■ **WHAT IS EXPECTED**: Your answer should be every line of the records that contains the word "takes".

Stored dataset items

◆ ◆ ◆ ◆

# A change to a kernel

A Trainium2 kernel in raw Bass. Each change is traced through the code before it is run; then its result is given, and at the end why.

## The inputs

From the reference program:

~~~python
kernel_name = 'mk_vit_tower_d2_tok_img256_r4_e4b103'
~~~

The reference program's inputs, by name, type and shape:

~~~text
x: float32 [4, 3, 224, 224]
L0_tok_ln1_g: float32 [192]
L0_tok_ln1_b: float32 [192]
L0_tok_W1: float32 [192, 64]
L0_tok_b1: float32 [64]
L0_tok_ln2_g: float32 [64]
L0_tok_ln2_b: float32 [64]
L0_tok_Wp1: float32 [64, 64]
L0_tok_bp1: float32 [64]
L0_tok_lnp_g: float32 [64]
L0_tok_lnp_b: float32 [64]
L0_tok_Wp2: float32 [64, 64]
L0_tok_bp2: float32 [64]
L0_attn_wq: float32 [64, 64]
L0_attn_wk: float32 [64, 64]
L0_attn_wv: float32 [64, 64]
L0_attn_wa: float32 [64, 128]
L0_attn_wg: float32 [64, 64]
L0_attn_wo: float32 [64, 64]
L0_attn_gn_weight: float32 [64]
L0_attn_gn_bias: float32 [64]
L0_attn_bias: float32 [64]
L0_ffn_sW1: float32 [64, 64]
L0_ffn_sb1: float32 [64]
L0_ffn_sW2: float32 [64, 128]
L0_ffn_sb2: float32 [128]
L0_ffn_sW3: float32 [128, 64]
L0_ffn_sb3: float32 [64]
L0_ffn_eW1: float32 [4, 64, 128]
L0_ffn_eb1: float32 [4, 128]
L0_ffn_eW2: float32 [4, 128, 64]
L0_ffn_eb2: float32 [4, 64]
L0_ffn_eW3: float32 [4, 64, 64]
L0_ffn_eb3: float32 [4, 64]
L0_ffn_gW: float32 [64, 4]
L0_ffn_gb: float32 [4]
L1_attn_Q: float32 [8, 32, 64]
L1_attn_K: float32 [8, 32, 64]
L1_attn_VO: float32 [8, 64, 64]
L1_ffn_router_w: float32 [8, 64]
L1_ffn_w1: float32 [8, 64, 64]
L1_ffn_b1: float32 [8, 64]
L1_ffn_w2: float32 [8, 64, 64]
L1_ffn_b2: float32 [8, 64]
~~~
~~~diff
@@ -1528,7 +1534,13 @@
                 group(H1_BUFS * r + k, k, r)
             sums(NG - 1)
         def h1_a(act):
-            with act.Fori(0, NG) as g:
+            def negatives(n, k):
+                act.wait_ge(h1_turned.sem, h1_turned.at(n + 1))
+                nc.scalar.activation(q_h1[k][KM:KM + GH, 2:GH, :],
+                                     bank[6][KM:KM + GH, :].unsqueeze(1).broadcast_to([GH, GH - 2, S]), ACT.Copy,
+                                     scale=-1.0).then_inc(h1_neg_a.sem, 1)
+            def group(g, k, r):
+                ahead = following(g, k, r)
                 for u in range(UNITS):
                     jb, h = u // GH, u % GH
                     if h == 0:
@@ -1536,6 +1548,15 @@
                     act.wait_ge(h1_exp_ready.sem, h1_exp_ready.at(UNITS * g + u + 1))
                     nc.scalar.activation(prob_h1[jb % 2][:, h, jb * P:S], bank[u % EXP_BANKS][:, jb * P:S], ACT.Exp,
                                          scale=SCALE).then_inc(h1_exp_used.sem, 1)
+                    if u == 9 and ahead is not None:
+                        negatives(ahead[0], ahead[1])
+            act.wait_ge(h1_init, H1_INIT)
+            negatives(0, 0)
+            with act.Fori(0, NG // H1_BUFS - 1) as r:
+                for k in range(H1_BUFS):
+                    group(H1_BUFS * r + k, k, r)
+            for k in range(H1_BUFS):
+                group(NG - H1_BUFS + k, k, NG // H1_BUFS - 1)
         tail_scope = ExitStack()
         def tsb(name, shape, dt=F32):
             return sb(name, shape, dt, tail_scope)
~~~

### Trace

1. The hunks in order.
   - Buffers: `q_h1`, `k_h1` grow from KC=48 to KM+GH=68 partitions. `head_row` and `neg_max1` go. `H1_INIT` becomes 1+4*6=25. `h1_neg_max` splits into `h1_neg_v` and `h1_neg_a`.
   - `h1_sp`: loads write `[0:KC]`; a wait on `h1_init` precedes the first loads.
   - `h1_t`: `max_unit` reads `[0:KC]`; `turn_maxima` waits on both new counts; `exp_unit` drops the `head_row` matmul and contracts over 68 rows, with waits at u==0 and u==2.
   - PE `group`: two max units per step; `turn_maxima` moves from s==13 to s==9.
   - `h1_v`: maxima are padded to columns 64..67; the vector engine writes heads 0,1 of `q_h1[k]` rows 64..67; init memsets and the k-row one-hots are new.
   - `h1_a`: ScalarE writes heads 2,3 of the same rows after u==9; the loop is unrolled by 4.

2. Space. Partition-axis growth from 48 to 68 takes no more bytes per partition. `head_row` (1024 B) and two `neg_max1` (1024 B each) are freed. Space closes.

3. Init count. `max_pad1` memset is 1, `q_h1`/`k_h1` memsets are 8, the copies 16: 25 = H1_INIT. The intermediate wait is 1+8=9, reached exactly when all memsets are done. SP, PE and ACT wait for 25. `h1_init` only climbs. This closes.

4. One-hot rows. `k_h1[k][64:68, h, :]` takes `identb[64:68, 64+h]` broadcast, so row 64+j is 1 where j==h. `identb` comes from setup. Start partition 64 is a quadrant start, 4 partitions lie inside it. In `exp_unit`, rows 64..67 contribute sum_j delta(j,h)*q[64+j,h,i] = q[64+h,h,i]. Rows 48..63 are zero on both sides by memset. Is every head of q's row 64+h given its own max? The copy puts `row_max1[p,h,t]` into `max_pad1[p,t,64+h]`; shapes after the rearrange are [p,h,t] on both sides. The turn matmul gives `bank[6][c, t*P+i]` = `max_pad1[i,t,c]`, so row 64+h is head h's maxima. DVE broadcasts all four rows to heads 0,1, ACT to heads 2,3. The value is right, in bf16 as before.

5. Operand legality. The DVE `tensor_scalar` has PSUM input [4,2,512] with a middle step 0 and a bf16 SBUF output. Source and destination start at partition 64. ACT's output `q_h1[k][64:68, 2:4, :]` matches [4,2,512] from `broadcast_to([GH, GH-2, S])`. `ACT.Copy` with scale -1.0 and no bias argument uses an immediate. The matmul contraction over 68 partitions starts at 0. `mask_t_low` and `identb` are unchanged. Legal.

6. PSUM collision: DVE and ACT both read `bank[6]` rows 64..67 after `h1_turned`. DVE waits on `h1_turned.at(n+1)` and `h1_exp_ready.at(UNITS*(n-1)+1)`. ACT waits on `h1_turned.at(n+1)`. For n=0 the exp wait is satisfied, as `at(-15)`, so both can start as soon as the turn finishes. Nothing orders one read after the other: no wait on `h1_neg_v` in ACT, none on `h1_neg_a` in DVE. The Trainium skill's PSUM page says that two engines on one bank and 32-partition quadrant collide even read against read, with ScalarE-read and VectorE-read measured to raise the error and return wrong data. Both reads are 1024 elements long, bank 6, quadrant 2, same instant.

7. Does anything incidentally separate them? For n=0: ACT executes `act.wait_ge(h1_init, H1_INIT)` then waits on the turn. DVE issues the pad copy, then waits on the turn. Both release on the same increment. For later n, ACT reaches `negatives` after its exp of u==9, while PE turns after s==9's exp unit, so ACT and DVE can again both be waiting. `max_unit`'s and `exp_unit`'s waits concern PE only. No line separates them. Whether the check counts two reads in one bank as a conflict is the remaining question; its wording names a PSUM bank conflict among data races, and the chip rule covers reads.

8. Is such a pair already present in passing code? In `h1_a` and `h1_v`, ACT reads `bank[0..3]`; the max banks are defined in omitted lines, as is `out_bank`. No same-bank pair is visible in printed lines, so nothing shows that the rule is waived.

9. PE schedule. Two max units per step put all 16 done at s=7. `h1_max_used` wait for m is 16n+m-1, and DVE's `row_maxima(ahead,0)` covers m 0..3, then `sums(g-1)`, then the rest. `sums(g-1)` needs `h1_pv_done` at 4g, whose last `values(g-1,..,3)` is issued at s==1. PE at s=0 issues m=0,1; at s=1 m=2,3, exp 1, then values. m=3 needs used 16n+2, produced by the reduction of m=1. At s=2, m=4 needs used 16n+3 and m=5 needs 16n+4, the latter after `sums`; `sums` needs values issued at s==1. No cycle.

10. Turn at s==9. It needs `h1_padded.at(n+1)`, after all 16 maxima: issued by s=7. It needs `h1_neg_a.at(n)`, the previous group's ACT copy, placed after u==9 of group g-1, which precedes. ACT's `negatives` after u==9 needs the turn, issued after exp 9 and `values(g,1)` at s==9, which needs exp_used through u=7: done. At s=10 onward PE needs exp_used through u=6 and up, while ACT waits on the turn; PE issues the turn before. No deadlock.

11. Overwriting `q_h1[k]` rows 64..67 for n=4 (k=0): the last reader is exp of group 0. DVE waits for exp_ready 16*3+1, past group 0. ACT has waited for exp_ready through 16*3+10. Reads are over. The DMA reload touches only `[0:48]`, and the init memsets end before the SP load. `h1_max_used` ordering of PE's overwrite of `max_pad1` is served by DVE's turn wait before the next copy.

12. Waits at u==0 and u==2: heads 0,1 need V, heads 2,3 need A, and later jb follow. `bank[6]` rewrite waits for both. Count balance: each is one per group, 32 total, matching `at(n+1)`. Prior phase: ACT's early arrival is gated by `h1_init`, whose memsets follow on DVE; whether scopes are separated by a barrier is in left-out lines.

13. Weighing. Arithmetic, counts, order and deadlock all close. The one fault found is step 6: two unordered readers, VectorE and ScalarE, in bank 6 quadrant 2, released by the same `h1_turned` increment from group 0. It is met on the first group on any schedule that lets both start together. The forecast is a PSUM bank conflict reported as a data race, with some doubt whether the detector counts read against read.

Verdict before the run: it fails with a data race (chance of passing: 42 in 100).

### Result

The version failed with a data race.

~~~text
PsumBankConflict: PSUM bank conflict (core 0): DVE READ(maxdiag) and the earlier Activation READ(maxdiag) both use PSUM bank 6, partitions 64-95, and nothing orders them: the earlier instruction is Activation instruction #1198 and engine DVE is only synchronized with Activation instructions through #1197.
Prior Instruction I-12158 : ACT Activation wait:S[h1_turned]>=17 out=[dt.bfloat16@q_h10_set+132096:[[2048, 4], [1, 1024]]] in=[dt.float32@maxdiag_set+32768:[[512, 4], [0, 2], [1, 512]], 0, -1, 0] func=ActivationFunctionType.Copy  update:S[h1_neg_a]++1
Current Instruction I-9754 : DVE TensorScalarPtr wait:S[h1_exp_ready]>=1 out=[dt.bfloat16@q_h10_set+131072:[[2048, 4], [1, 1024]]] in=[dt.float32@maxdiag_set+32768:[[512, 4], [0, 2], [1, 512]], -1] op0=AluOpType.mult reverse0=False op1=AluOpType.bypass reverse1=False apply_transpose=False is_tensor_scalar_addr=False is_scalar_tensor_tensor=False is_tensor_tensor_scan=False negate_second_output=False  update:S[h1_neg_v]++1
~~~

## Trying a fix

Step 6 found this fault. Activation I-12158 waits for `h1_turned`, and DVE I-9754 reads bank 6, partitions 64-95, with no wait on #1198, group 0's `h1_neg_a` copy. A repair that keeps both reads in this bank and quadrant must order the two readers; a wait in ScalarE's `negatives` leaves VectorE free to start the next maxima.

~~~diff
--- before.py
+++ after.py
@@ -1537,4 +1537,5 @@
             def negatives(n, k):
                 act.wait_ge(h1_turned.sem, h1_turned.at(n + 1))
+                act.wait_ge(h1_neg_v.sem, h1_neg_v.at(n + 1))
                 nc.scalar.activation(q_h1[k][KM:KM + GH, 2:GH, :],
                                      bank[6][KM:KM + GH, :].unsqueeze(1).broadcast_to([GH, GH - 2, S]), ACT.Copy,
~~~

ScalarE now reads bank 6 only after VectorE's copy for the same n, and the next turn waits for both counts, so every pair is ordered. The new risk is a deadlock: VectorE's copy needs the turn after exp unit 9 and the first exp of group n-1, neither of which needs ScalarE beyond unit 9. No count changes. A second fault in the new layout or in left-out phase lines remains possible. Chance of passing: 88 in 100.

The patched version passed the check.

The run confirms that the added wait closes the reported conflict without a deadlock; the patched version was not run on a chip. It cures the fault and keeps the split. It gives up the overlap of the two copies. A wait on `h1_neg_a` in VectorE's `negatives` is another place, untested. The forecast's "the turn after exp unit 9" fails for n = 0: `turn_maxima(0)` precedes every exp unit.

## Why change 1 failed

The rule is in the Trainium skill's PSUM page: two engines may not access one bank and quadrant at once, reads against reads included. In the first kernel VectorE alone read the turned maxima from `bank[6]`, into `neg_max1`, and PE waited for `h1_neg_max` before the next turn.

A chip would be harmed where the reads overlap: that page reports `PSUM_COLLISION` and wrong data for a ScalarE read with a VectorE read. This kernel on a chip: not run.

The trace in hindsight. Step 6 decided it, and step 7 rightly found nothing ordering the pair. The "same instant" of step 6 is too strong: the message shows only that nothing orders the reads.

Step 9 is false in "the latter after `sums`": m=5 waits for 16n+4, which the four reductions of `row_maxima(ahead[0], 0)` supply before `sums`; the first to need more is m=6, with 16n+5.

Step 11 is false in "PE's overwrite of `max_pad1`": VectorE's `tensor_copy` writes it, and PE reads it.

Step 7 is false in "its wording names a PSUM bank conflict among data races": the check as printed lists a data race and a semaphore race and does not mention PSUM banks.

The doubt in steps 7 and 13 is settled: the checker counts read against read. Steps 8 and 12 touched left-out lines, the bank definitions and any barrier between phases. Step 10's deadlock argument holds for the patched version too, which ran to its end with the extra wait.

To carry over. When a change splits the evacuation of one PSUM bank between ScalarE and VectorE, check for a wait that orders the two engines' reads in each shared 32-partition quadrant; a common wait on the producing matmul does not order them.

◆ ◆ ◆ ◆

■ **PROBLEM SOLUTION**:
2. Space. Partition-axis growth from 48 to 68 takes no more bytes per partition. `head_row` (1024 B) and two `neg_max1` (1024 B each) are freed. Space closes.
4. One-hot rows. `k_h1[k][64:68, h, :]` takes `identb[64:68, 64+h]` broadcast, so row 64+j is 1 where j==h. `identb` comes from setup. Start partition 64 is a quadrant start, 4 partitions lie inside it. In `exp_unit`, rows 64..67 contribute sum_j delta(j,h)*q[64+j,h,i] = q[64+h,h,i]. Rows 48..63 are zero on both sides by memset. Is every head of q's row 64+h given its own max? The copy puts `row_max1[p,h,t]` into `max_pad1[p,t,64+h]`; shapes after the rearrange are [p,h,t] on both sides. The turn matmul gives `bank[6][c, t*P+i]` = `max_pad1[i,t,c]`, so row 64+h is head h's maxima. DVE broadcasts all four rows to heads 0,1, ACT to heads 2,3. The value is right, in bf16 as before.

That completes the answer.